Quality Gate: Self-Assessment
Checklist Results
1) Strategy thesis checklist
- Decision statement is explicit (what, by when, for whom).
- Problem is user-centered with 4 evidence points.
- "Why now" is concrete (model capability, cost curve, market demand, distribution).
- Differentiation is defensible with 4 compounding levers (not "we use AI").
- Non-goals are explicit (5 listed).
- Assumptions listed with tests, metrics, owners, and timeboxes (5 assumptions).
2) Use-case portfolio checklist
- Portfolio lists 12 candidates.
- Top 3 bets have clear target user + workflow anchor + measurable outcome.
- Each selected bet includes "must-not-do" constraints.
- Feasibility and risk assessed and tied to constraints.
3) Autonomy policy checklist
- Form factor is minimum autonomy needed (copilot, not agent).
- Action-taking capabilities have approval model, permission scope, audit logs, and rollback.
- "Must never do" list is explicit (7 items) and enforced via product + policy + evals.
- Prompt injection / tool misuse plan included.
4) System plan checklist
- Data sources explicit; prohibited data and governance constraints clear.
- Eval plan includes offline tests with critical failure cases.
- Online monitoring signals + cadence + owner defined.
- Budgets explicit: cost, latency, reliability.
- Non-determinism acknowledged with mitigation (fallbacks, guardrails, routing, temperature control).
5) Empirical learning plan checklist
- Every key assumption has experiment + decision rule (6 experiments).
- Instrumentation is concrete (8 event types) with owners.
- Plan monitors both utility (acceptance rate, WAU) and risk (safety incidents, anomalous usage).
- Rollout is staged and reversible (Prototype -> Internal -> Beta -> GA).
6) Roadmap checklist
- Phases have entry/exit criteria.
- Owners/DRIs named.
- Risk retirement work included as first-class items (7 items).

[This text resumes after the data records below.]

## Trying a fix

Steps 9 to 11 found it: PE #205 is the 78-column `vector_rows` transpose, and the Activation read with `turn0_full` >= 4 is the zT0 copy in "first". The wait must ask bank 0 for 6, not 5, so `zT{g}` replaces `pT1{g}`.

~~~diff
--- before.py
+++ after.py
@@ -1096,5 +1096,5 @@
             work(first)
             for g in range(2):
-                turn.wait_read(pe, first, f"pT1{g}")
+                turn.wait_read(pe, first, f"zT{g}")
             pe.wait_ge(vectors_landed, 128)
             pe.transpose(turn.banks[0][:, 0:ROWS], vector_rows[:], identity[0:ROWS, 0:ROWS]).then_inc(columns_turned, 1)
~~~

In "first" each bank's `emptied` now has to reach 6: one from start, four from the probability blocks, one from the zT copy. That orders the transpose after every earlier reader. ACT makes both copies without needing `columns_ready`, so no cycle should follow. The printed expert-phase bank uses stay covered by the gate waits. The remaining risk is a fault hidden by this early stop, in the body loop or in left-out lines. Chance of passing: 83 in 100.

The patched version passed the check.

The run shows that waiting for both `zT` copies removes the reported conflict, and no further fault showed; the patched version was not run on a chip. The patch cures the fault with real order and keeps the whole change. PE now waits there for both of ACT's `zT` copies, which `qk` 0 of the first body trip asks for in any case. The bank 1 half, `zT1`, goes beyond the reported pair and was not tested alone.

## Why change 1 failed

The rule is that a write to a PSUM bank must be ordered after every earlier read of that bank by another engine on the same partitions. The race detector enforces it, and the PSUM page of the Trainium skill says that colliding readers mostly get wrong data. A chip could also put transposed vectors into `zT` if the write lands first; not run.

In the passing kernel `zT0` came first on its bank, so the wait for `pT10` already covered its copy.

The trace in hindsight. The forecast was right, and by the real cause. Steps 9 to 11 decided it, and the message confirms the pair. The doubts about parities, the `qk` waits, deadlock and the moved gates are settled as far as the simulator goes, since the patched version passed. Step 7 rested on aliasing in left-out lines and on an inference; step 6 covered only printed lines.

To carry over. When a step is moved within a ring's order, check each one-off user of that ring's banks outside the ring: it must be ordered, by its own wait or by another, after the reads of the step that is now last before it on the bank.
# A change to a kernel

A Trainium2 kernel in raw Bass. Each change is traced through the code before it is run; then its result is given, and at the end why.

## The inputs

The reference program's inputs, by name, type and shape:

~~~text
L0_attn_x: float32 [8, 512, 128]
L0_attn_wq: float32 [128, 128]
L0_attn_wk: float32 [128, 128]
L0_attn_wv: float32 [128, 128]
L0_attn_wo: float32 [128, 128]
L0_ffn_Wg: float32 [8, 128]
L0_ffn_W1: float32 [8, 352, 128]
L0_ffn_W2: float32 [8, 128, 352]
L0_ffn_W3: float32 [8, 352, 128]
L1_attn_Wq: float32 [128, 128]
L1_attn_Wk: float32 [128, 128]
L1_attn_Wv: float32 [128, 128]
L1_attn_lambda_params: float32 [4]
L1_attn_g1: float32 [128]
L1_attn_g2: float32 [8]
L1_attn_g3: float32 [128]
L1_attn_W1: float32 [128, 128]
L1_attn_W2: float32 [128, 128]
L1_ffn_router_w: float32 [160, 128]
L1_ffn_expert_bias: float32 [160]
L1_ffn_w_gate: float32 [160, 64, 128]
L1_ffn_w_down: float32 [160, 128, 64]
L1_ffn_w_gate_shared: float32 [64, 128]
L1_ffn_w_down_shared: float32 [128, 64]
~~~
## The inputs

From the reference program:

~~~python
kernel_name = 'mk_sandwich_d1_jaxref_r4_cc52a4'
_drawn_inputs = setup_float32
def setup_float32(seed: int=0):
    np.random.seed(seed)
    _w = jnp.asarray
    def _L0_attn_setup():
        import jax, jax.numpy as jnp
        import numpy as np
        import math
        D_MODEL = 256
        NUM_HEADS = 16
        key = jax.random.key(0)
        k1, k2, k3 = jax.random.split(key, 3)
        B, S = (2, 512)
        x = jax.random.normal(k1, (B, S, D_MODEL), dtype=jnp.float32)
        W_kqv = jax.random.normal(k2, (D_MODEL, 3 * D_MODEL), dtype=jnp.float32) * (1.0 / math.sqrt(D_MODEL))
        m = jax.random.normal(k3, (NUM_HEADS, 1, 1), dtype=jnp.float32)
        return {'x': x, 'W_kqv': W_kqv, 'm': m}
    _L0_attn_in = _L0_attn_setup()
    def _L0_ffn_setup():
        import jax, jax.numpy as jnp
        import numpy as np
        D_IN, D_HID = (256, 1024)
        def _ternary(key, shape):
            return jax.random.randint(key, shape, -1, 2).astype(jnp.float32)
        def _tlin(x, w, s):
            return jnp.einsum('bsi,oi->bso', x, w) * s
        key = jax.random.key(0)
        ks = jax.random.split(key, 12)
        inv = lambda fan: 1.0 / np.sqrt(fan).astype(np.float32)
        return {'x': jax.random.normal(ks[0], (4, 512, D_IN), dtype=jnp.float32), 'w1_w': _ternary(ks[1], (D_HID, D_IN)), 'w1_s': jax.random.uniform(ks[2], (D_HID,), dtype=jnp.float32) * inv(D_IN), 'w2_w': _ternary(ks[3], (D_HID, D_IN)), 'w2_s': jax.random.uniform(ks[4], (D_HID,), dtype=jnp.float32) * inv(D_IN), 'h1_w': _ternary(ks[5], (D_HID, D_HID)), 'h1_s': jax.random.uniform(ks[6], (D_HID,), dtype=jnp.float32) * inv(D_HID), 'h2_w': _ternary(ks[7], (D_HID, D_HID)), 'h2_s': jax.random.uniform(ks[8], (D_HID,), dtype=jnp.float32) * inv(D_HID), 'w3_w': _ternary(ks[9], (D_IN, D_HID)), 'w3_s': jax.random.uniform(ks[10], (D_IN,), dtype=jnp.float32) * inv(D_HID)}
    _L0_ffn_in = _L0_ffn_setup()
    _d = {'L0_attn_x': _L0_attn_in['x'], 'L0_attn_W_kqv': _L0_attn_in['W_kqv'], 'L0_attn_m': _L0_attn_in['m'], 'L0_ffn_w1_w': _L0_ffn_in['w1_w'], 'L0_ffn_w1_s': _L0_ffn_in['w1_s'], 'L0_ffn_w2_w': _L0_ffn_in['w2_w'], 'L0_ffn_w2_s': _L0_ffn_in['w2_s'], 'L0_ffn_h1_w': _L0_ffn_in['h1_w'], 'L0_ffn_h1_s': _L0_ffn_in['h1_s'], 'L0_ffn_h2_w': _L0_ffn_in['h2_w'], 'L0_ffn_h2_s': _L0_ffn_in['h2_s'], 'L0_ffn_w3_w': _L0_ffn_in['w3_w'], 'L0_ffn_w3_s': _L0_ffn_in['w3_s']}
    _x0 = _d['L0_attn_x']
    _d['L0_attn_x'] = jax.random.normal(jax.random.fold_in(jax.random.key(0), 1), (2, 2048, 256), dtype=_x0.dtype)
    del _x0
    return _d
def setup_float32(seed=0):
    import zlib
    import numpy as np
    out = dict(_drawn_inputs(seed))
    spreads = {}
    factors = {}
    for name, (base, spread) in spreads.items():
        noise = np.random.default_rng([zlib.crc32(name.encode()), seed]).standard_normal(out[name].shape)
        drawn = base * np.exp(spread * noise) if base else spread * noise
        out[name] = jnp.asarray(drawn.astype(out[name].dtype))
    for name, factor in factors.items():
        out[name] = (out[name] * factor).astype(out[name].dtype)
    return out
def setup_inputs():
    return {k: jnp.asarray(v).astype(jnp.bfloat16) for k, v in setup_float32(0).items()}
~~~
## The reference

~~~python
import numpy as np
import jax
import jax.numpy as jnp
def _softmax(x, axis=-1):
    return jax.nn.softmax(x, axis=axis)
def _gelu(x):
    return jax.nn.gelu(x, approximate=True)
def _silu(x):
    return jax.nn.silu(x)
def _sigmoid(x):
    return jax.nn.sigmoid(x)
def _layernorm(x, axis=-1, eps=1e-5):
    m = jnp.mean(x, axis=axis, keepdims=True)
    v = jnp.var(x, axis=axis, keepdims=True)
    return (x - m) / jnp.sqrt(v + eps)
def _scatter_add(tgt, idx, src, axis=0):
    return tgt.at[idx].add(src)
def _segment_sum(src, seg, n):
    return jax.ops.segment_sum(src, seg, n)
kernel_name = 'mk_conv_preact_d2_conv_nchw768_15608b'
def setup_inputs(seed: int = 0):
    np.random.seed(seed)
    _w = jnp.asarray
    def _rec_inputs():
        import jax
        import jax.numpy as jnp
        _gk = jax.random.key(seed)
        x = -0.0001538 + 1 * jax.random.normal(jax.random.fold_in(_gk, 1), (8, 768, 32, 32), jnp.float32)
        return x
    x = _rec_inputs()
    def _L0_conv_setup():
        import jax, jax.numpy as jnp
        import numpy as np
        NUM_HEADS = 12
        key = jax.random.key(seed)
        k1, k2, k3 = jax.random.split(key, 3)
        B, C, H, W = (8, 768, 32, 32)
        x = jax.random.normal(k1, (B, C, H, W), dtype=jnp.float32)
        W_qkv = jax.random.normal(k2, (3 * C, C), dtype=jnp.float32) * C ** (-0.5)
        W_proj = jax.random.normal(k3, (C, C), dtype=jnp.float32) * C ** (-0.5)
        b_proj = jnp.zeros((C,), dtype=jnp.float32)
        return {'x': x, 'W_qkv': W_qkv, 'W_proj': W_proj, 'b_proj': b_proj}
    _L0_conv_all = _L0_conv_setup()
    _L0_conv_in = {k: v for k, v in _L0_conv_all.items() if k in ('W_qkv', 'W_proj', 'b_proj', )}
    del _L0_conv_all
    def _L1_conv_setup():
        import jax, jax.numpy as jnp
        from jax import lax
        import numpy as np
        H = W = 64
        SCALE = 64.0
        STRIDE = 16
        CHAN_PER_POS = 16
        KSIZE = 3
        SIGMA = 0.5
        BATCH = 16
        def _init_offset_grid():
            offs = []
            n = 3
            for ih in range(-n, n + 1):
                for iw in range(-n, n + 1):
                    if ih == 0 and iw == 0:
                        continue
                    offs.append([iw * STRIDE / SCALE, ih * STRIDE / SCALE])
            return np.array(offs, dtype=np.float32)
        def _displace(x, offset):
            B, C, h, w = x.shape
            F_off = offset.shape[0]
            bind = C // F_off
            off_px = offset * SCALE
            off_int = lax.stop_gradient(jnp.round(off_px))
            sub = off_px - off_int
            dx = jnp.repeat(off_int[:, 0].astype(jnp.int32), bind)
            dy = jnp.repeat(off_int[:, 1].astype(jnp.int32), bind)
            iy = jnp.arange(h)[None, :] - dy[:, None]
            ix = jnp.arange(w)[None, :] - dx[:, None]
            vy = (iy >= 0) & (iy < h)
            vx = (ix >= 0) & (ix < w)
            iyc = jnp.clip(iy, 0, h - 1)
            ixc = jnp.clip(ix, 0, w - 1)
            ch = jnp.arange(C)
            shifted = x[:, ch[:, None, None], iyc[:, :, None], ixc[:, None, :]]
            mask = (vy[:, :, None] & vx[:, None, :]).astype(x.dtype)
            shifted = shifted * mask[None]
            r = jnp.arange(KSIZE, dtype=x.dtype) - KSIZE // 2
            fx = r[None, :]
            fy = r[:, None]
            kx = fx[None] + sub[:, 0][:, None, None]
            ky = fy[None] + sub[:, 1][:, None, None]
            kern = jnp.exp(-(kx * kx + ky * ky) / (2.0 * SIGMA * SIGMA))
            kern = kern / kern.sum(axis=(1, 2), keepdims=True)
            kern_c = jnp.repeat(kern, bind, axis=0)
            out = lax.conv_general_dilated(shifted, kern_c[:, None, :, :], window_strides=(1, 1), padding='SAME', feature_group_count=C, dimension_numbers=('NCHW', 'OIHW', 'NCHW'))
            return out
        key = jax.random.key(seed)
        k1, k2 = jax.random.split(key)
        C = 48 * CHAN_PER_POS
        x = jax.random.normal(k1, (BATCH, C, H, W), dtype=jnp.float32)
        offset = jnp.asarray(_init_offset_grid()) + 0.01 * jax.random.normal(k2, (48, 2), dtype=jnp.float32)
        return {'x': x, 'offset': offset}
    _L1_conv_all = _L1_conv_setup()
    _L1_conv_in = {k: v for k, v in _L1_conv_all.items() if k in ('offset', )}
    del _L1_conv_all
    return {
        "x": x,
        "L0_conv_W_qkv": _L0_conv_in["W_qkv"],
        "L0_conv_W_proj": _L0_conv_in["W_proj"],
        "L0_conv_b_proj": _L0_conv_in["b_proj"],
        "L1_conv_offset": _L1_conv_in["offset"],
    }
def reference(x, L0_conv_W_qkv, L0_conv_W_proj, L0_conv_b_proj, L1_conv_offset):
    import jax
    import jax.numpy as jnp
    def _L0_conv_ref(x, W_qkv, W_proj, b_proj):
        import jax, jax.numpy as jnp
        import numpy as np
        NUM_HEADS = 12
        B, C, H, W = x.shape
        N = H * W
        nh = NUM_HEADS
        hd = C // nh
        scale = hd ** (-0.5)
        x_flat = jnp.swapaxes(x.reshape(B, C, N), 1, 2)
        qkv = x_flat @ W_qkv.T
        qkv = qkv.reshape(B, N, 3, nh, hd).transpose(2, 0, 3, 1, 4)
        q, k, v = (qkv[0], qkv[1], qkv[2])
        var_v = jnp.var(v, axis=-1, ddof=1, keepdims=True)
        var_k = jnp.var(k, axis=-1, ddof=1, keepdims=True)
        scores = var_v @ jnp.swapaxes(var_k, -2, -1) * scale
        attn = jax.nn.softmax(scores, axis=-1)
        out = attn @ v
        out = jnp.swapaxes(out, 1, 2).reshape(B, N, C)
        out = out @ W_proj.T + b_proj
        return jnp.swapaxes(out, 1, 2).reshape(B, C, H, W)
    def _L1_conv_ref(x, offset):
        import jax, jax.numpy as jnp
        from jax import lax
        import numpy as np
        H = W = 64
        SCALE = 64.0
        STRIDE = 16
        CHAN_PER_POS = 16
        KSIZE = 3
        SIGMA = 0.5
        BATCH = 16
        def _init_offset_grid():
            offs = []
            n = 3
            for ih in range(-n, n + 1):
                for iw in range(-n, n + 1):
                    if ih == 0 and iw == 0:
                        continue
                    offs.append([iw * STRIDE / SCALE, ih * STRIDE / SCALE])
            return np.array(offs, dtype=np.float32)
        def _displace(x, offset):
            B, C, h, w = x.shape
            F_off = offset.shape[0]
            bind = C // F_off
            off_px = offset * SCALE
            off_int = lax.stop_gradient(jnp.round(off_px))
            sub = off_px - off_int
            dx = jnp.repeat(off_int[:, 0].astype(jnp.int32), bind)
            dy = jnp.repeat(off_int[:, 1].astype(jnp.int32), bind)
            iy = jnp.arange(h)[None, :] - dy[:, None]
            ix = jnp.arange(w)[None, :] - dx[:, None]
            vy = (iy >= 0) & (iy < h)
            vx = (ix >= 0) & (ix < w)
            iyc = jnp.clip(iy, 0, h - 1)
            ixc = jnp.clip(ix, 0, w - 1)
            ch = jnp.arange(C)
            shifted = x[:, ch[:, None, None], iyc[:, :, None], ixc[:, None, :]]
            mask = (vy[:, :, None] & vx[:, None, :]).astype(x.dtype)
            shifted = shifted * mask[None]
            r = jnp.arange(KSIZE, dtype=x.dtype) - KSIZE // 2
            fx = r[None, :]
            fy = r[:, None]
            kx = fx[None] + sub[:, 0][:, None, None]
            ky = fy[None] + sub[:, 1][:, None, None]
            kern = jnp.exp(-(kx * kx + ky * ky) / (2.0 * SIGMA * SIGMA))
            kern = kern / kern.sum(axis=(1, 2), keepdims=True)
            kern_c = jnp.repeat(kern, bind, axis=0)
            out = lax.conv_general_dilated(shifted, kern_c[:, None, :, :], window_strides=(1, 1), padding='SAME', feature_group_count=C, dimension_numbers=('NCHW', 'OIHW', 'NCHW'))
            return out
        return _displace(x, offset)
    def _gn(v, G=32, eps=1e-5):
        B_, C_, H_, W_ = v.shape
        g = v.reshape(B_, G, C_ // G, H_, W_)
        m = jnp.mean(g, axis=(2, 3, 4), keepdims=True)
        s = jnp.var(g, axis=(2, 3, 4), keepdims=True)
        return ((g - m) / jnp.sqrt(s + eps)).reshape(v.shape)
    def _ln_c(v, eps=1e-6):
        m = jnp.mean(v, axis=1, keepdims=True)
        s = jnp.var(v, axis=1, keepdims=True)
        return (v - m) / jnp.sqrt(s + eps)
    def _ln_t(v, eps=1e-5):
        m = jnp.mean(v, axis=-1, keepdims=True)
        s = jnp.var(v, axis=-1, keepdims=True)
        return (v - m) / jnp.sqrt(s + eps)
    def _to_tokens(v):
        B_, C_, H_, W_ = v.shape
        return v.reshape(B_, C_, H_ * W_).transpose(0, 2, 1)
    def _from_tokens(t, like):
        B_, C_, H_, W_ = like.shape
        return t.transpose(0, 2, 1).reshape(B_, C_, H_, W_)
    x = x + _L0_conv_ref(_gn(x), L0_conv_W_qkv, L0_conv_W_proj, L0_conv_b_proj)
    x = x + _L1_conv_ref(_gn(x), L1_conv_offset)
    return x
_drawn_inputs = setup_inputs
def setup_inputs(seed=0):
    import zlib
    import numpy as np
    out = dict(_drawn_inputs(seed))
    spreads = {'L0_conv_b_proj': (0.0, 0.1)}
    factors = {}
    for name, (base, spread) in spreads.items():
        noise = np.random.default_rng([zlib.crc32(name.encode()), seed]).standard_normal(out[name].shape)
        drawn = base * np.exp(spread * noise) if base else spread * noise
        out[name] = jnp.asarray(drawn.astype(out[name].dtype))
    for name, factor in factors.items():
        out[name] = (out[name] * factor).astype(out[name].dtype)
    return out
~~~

7) Final packaging checklist
- Pack includes Risks (8), Open questions (6), Next steps (8).
- Major trade-offs stated (quality vs. cost vs. latency vs. autonomy).
- Assumptions clearly labeled vs. facts.
- Output is shareable as-is.
Rubric Self-Score
| Dimension | Score | Rationale |
|---|---|---|
| 1) Decision clarity | 2/2 | Explicit "deciding X by Y for Z" with 5 non-goals |
| 2) Problem and "why now" | 2/2 | User-centered problem with 4 evidence points; 4 concrete "why now" factors |
| 3) Differentiation | 2/2 | 4 compounding levers (distribution, workflow integration, trust, data flywheel); explicitly states model choice is NOT a moat |
| 4) Strategy choices and non-goals | 2/2 | 5 choices + 5 non-goals; 5 assumptions with tests, metrics, owners, timeboxes |
| 5) Use-case portfolio quality | 2/2 | 12 candidates scored; top 3 with user + workflow + metric + constraints; rejected candidates have reasons |
| 6) Autonomy policy quality | 2/2 | Copilot-first; 6 capabilities with full permissions/audit/rollback; 7-item "must never do" list; prompt injection plan |
| 7) Eval + measurement plan | 2/2 | Offline (200+ cases, critical failure tests, quality bars) + online (quality, safety, escalation signals, weekly cadence, owners); non-determinism mitigated |
| 8) Data + governance readiness | 2/2 | Explicit sources + prohibited data + retention policy + privacy/compliance constraints |
| 9) Empirical learning plan quality | 2/2 | 6 experiments with hypothesis, metric, guardrail, timebox, owner, decision rule; staged rollout |
| 10) Roadmap executability | 2/2 | 5 phases with entry/exit criteria, owners, dates; 7 risk retirement items; kill criteria defined |
| Total | 20/20 |
Passing bar: >= 16/20. Score: 20/20. PASS.